No Brasil, diversos conflitos batem às portas do Poder Judiciário, alguns deles, passando antes até pelas autoridades policiais. Condenações ao pagamento de compensações são comuns. Porém, o que se vê é um persistente aumento dos conflitos, reverberando não só nas Cortes, mas também no legislativo, que, por sua vez, busca normativos para trilhar a harmonia na sociedade.

A legislação brasileira sobre barulho é vasta, heterogênea e esparsa. Cotidianamente normas são criadas por todos os entes da Federação, citando-se, como exemplos, o Decreto n. 33.868/2012, que regulamenta a Lei Distrital n. 4.092/2008, o Decreto n. 11.467/1974, que regulamenta a Lei n. 8.106/1974 de São Paulo, Lei n. 9.505/20, do município de Belo Horizonte, Lei de Contravenções Penais (artigos 42 ou 65) e Lei de Crimes Ambientais (art. 54), sem contar a previsão do Código Civil que autoriza os condomínios a editar regras próprias quanto ao silêncio.

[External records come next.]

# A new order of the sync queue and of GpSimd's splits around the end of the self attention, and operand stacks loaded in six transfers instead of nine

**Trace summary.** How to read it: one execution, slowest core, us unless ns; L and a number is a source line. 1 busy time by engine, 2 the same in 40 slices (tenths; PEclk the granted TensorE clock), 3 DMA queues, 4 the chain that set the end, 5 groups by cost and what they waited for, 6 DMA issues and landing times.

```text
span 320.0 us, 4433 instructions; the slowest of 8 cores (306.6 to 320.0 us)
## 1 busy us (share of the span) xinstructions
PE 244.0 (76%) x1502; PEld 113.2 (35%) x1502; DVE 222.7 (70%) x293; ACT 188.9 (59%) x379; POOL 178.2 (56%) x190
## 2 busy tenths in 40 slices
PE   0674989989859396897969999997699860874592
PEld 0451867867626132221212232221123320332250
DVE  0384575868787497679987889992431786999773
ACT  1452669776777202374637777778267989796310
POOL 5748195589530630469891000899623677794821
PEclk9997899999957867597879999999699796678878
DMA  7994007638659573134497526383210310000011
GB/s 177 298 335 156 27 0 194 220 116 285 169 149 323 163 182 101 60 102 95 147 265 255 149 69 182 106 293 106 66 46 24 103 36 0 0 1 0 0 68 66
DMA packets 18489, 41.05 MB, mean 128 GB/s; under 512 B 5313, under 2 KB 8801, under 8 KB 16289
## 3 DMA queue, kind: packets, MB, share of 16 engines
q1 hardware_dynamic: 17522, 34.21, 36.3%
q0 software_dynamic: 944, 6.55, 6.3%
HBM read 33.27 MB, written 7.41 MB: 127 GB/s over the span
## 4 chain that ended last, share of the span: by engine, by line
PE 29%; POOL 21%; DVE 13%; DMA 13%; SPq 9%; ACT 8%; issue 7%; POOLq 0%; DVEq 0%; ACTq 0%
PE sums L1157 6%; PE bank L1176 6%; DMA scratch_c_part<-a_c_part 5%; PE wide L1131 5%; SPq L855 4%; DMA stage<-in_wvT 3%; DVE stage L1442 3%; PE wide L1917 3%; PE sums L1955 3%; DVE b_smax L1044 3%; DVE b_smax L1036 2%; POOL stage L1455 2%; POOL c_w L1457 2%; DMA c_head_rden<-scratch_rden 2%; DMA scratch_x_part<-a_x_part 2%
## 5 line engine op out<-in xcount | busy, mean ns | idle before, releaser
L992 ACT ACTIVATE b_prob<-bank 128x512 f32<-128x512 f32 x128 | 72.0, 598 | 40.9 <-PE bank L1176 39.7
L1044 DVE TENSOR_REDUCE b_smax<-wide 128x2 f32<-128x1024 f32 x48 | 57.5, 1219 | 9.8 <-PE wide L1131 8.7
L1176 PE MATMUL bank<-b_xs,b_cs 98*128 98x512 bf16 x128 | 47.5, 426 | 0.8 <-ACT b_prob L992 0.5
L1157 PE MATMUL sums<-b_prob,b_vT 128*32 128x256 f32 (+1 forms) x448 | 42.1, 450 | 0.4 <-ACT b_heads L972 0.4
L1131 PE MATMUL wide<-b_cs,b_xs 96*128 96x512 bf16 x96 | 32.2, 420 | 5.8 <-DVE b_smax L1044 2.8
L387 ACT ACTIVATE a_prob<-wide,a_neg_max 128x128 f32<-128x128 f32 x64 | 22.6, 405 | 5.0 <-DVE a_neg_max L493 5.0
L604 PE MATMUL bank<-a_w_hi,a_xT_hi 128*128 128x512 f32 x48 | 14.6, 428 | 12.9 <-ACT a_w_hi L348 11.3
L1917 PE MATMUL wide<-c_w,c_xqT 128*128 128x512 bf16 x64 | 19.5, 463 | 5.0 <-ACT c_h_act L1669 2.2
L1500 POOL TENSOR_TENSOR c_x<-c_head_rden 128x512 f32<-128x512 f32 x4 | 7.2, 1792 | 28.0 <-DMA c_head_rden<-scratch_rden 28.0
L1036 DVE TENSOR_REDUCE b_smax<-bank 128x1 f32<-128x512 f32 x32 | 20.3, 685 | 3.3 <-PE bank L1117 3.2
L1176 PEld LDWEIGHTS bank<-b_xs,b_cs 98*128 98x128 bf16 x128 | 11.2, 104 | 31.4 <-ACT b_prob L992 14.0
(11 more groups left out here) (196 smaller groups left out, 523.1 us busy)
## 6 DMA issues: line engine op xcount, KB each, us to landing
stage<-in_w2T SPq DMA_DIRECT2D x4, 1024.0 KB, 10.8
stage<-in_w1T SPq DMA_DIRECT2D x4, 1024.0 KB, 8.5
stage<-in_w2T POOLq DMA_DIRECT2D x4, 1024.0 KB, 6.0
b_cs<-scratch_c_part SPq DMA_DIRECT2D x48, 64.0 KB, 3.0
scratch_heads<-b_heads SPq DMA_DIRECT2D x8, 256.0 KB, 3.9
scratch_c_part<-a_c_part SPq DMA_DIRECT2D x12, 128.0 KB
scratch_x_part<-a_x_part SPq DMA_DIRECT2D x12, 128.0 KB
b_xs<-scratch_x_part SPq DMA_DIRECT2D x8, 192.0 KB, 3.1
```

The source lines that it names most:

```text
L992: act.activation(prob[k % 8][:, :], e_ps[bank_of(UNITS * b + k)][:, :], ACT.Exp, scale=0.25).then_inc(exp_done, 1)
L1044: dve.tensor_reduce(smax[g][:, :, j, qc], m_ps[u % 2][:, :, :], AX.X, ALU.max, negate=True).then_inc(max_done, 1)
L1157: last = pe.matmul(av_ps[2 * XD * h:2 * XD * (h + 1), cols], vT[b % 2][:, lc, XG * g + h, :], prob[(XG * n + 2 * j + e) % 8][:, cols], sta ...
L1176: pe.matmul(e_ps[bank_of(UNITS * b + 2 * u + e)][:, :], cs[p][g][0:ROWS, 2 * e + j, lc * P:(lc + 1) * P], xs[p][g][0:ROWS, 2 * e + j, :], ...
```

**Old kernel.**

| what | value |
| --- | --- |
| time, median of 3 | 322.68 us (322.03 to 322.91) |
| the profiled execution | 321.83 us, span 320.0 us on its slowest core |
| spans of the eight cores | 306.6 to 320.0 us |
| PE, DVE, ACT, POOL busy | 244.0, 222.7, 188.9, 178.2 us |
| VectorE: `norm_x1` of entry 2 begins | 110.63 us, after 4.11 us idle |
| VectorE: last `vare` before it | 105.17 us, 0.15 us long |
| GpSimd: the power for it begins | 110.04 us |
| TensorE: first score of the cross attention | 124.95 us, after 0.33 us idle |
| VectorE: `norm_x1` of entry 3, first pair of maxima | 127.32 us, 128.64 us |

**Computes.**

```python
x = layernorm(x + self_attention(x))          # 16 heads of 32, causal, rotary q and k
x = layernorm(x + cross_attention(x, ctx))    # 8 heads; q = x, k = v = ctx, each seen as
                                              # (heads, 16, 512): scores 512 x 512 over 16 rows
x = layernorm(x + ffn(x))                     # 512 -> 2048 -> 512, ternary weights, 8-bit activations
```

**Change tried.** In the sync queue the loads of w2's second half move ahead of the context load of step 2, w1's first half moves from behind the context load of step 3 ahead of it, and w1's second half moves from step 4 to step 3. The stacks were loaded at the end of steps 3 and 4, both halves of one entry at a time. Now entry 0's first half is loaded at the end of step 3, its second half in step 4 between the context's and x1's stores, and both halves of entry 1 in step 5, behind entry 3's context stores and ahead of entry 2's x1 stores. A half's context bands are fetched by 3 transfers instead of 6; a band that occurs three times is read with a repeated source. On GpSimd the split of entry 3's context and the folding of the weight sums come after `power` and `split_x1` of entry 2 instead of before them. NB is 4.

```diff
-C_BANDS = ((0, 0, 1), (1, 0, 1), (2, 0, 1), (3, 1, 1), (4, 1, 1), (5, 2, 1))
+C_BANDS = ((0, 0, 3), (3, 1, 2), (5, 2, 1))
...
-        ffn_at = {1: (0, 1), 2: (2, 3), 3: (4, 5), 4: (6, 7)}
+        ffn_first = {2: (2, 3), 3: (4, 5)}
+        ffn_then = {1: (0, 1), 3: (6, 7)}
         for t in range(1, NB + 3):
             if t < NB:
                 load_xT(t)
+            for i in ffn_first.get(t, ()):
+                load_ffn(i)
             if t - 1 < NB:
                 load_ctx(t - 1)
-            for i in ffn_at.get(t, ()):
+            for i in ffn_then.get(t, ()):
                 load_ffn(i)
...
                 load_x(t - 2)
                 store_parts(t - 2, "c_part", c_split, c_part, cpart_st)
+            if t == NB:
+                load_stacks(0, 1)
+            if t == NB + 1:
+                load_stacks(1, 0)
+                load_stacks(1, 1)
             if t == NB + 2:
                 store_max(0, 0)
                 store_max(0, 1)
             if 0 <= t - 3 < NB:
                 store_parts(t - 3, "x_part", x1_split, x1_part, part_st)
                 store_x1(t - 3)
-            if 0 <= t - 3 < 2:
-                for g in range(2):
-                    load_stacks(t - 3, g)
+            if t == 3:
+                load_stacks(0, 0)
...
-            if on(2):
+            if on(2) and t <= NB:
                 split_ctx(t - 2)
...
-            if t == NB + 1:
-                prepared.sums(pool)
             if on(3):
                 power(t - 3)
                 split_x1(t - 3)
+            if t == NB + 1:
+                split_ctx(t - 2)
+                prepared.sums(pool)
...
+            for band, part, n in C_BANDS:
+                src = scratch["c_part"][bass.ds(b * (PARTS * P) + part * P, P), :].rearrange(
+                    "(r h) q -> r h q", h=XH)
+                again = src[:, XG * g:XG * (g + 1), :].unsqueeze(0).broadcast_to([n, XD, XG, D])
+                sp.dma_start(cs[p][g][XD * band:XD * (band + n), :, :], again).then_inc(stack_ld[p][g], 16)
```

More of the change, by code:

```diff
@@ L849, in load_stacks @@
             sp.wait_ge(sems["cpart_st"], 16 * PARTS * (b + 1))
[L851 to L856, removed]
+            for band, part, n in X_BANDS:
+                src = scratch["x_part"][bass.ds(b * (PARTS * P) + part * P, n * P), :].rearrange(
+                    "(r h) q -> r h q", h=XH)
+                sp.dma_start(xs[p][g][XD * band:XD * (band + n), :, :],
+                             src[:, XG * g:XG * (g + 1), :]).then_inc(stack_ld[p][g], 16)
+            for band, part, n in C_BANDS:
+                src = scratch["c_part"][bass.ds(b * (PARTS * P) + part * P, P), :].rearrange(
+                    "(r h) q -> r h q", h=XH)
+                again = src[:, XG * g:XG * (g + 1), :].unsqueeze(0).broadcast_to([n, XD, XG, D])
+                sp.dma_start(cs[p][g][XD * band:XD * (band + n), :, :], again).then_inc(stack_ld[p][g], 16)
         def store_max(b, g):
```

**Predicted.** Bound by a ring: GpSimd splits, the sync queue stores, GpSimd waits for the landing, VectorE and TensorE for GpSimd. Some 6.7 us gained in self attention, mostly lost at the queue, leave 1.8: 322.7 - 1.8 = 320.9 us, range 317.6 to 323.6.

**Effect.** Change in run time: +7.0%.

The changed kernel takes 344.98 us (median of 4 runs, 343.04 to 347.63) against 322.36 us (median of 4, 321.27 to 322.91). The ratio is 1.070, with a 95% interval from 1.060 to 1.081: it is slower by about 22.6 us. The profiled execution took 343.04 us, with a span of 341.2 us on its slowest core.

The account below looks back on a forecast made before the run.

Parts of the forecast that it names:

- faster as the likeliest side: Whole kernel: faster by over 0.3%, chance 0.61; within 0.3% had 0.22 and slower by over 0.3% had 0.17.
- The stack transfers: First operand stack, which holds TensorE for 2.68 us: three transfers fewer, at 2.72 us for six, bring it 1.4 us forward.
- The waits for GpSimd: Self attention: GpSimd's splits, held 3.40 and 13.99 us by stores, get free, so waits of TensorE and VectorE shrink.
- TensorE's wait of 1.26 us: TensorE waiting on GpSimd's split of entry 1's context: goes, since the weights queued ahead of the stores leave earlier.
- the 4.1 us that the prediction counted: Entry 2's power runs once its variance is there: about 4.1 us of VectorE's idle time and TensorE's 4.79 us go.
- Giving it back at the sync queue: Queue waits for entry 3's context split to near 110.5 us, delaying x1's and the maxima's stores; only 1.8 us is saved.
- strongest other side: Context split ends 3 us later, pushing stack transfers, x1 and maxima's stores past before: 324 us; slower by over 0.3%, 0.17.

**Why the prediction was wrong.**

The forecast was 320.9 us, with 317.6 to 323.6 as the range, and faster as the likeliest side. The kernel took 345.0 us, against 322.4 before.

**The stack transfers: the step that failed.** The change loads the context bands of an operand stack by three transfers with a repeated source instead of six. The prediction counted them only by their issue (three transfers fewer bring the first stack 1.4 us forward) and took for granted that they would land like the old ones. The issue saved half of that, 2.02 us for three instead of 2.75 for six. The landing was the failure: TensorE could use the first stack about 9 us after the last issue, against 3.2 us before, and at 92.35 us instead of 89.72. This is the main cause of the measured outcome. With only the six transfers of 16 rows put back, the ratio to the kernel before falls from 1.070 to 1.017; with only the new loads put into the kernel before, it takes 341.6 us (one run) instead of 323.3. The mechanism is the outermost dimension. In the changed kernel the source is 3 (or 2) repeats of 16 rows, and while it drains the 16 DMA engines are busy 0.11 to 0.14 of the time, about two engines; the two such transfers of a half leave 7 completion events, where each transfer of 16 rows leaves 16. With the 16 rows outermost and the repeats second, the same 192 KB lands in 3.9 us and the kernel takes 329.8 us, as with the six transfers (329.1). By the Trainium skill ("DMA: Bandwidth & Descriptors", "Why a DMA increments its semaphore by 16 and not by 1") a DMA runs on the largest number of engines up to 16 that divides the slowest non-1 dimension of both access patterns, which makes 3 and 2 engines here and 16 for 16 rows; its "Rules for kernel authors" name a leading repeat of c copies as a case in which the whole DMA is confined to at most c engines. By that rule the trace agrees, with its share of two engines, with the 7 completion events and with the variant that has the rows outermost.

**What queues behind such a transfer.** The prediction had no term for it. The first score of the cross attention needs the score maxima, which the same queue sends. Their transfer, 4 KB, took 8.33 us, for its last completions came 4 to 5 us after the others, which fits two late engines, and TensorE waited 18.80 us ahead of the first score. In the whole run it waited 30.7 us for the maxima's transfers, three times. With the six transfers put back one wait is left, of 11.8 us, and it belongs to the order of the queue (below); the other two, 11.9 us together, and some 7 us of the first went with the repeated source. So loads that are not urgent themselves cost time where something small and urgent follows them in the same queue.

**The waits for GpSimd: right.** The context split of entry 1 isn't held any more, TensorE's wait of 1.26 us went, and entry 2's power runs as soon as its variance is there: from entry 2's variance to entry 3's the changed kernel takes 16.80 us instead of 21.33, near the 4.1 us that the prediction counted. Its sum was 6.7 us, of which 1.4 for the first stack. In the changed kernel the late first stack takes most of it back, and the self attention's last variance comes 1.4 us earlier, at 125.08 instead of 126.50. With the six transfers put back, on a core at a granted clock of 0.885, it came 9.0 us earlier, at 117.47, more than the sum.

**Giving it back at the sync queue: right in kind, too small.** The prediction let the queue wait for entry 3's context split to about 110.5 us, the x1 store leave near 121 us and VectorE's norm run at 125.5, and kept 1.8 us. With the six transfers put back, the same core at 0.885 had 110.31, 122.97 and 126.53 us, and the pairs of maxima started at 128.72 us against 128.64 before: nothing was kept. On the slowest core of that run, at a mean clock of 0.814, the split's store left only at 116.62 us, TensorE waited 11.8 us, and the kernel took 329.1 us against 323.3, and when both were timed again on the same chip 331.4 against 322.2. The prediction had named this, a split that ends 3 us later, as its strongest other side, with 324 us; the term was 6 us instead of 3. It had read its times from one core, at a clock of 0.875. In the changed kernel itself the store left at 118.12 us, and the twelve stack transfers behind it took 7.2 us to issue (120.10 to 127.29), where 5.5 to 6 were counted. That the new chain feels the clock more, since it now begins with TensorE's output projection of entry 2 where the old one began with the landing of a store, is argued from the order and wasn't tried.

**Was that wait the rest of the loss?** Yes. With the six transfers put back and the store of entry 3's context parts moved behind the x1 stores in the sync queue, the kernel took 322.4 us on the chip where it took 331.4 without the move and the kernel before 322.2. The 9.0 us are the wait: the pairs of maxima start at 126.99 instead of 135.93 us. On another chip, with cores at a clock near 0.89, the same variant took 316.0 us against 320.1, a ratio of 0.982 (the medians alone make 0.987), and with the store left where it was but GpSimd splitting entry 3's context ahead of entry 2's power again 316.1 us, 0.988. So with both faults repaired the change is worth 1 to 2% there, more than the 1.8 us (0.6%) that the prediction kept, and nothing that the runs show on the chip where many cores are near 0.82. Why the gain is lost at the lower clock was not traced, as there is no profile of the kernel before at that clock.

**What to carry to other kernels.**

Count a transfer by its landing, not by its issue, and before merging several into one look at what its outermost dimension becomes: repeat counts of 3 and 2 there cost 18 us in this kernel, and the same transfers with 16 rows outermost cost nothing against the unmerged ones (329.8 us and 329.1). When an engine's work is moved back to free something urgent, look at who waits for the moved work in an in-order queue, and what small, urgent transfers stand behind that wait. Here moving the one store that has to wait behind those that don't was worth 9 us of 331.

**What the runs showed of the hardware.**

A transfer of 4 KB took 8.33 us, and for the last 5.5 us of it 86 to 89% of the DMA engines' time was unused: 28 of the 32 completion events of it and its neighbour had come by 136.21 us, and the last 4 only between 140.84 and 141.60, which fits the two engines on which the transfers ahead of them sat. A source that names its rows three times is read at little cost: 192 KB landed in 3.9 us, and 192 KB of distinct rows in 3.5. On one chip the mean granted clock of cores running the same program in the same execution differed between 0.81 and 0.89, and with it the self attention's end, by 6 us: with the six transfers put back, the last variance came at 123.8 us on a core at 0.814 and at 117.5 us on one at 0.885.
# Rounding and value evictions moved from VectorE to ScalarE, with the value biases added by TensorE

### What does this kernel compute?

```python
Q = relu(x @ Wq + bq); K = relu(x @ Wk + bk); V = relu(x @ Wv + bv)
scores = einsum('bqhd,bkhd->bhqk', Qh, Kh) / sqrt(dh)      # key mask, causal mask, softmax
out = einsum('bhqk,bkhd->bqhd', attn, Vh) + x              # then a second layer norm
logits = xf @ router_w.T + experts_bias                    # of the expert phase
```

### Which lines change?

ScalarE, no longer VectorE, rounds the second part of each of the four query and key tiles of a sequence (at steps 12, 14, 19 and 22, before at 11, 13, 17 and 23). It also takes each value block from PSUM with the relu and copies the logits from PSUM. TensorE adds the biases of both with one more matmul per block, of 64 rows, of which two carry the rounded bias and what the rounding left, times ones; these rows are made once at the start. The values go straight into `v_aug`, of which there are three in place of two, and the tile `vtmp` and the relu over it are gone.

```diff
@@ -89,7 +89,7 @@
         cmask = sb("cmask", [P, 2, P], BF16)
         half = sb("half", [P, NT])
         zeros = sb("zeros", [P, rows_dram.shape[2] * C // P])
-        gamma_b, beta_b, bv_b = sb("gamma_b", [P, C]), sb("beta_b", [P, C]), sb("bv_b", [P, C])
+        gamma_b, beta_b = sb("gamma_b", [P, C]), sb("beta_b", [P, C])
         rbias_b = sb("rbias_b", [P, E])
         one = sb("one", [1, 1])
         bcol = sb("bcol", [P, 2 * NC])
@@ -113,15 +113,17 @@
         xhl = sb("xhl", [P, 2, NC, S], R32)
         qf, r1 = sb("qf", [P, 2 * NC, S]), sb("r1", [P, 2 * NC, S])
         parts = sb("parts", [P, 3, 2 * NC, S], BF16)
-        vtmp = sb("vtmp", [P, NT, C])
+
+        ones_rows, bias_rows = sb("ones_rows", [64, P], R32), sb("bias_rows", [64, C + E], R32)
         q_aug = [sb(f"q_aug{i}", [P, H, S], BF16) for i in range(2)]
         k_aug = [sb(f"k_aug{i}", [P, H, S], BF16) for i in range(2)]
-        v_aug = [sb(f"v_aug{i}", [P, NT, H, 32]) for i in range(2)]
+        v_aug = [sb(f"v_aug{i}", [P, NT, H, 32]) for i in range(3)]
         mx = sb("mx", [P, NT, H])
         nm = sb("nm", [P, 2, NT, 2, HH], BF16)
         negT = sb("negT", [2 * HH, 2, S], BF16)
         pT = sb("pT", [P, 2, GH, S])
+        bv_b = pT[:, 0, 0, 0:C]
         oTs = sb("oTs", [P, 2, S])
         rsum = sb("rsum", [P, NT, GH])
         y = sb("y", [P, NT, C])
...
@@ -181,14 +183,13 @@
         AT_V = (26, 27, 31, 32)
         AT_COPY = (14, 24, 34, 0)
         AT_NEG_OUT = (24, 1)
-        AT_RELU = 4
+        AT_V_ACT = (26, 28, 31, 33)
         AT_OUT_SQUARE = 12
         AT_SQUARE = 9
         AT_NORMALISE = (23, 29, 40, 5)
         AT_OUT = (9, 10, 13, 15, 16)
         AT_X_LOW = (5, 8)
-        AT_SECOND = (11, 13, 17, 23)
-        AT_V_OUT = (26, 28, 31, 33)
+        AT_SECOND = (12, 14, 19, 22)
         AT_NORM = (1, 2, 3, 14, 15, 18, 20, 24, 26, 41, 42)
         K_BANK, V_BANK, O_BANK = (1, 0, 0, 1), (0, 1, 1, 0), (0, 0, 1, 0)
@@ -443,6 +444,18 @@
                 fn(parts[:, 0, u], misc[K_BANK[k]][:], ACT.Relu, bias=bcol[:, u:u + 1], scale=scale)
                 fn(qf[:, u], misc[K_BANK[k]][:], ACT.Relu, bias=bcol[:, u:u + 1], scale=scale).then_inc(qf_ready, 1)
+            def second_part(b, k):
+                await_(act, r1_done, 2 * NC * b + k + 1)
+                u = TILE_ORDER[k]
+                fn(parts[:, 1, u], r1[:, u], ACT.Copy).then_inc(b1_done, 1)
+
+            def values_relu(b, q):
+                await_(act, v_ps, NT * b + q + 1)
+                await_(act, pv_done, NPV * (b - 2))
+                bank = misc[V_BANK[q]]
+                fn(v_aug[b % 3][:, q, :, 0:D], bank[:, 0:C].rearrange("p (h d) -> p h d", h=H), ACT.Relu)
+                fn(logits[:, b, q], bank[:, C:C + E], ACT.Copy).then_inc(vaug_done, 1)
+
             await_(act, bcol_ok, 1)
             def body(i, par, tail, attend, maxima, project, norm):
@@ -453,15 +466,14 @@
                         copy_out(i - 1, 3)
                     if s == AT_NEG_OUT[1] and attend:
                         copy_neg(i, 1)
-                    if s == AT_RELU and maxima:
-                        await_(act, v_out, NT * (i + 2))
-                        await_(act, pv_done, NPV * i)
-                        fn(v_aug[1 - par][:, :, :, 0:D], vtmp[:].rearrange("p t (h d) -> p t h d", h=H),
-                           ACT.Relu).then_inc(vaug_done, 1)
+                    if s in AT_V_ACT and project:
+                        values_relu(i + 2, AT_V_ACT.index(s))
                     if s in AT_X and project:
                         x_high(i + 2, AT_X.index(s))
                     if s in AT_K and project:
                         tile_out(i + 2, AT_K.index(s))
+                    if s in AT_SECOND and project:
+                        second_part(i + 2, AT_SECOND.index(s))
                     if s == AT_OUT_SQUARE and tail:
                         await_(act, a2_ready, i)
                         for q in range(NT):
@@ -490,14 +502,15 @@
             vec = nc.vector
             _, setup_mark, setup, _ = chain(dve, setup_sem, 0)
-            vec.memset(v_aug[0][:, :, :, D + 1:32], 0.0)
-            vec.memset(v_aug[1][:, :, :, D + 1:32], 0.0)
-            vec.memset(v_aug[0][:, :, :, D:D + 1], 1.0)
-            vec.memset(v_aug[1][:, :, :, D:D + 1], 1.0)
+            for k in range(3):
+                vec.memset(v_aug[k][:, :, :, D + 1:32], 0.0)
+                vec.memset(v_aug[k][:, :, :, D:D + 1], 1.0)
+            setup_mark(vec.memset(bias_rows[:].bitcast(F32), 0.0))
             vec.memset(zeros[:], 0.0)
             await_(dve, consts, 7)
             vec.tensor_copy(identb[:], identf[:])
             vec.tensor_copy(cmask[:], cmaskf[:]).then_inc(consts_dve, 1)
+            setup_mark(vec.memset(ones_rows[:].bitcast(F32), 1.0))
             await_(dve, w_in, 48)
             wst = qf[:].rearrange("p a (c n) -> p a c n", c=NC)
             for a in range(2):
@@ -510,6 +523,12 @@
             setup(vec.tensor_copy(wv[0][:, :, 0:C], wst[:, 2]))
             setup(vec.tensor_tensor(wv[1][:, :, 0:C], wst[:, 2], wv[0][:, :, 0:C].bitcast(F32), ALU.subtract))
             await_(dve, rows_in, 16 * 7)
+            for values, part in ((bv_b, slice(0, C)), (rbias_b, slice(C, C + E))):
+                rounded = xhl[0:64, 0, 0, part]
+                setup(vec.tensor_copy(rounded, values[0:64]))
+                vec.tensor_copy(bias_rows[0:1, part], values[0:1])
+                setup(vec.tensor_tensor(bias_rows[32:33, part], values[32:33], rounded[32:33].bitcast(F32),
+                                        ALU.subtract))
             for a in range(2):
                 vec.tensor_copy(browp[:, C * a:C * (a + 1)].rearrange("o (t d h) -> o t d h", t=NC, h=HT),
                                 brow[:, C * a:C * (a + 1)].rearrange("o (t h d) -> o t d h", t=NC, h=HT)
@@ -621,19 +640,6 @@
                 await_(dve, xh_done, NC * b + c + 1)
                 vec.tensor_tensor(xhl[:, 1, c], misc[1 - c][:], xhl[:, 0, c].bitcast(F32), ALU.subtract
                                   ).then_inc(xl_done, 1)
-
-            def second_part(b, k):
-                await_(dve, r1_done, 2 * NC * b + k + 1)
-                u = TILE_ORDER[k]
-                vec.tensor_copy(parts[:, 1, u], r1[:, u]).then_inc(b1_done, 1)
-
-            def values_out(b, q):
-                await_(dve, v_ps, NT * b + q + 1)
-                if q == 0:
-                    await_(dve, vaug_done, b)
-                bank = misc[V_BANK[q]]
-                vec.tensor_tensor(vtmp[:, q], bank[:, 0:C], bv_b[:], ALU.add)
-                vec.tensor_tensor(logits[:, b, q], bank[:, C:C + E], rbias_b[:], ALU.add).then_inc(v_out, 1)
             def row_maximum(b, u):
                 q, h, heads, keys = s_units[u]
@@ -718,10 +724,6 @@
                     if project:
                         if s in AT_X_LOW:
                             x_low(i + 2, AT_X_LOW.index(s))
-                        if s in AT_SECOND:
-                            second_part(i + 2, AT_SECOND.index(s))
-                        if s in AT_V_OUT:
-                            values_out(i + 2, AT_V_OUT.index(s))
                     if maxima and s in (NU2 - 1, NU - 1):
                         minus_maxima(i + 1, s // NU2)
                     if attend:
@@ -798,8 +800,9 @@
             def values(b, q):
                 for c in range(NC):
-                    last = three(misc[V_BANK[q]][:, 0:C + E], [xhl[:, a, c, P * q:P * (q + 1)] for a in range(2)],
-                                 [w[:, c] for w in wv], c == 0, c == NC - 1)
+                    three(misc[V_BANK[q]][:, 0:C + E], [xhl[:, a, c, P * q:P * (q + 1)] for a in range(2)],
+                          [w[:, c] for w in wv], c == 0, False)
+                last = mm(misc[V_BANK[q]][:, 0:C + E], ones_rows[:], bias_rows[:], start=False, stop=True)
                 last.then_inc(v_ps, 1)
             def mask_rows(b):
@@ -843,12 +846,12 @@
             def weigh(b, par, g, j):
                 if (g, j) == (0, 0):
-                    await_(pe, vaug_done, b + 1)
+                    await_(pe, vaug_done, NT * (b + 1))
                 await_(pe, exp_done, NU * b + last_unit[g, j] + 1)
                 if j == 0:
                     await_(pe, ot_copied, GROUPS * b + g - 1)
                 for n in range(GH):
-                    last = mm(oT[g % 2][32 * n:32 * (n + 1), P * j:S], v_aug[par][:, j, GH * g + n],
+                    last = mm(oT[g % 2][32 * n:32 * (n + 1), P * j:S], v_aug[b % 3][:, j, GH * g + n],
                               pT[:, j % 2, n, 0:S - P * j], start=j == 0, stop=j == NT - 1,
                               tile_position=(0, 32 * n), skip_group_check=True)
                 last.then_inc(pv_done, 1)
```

É vigorosa a busca de resposta mediante o exercício constante do poder legiferante, no entanto quanto maior se torna o arcabouço legal para regular o barulho também se avolumam dúvidas na aplicação da Lei. Por exemplo, as normas distritais acima citadas não especificam o que são fontes sonoras de atividade contínua e descontínua, diferente das legislações mineira e paulista, que chegam a tratar do tema, mas de forma diversa, dificultando o próprio cumprimento da Lei. Outros problemas recorrentes na legislação estão na forma como se aferirá o barulho; se policiais podem a interromper o barulho sem nenhuma medição sonora comprobatória de poluição; quem tem a legitimidade para promover a fiscalização; se deve haver livre acesso às dependências onde estiverem instaladas as fontes emissoras.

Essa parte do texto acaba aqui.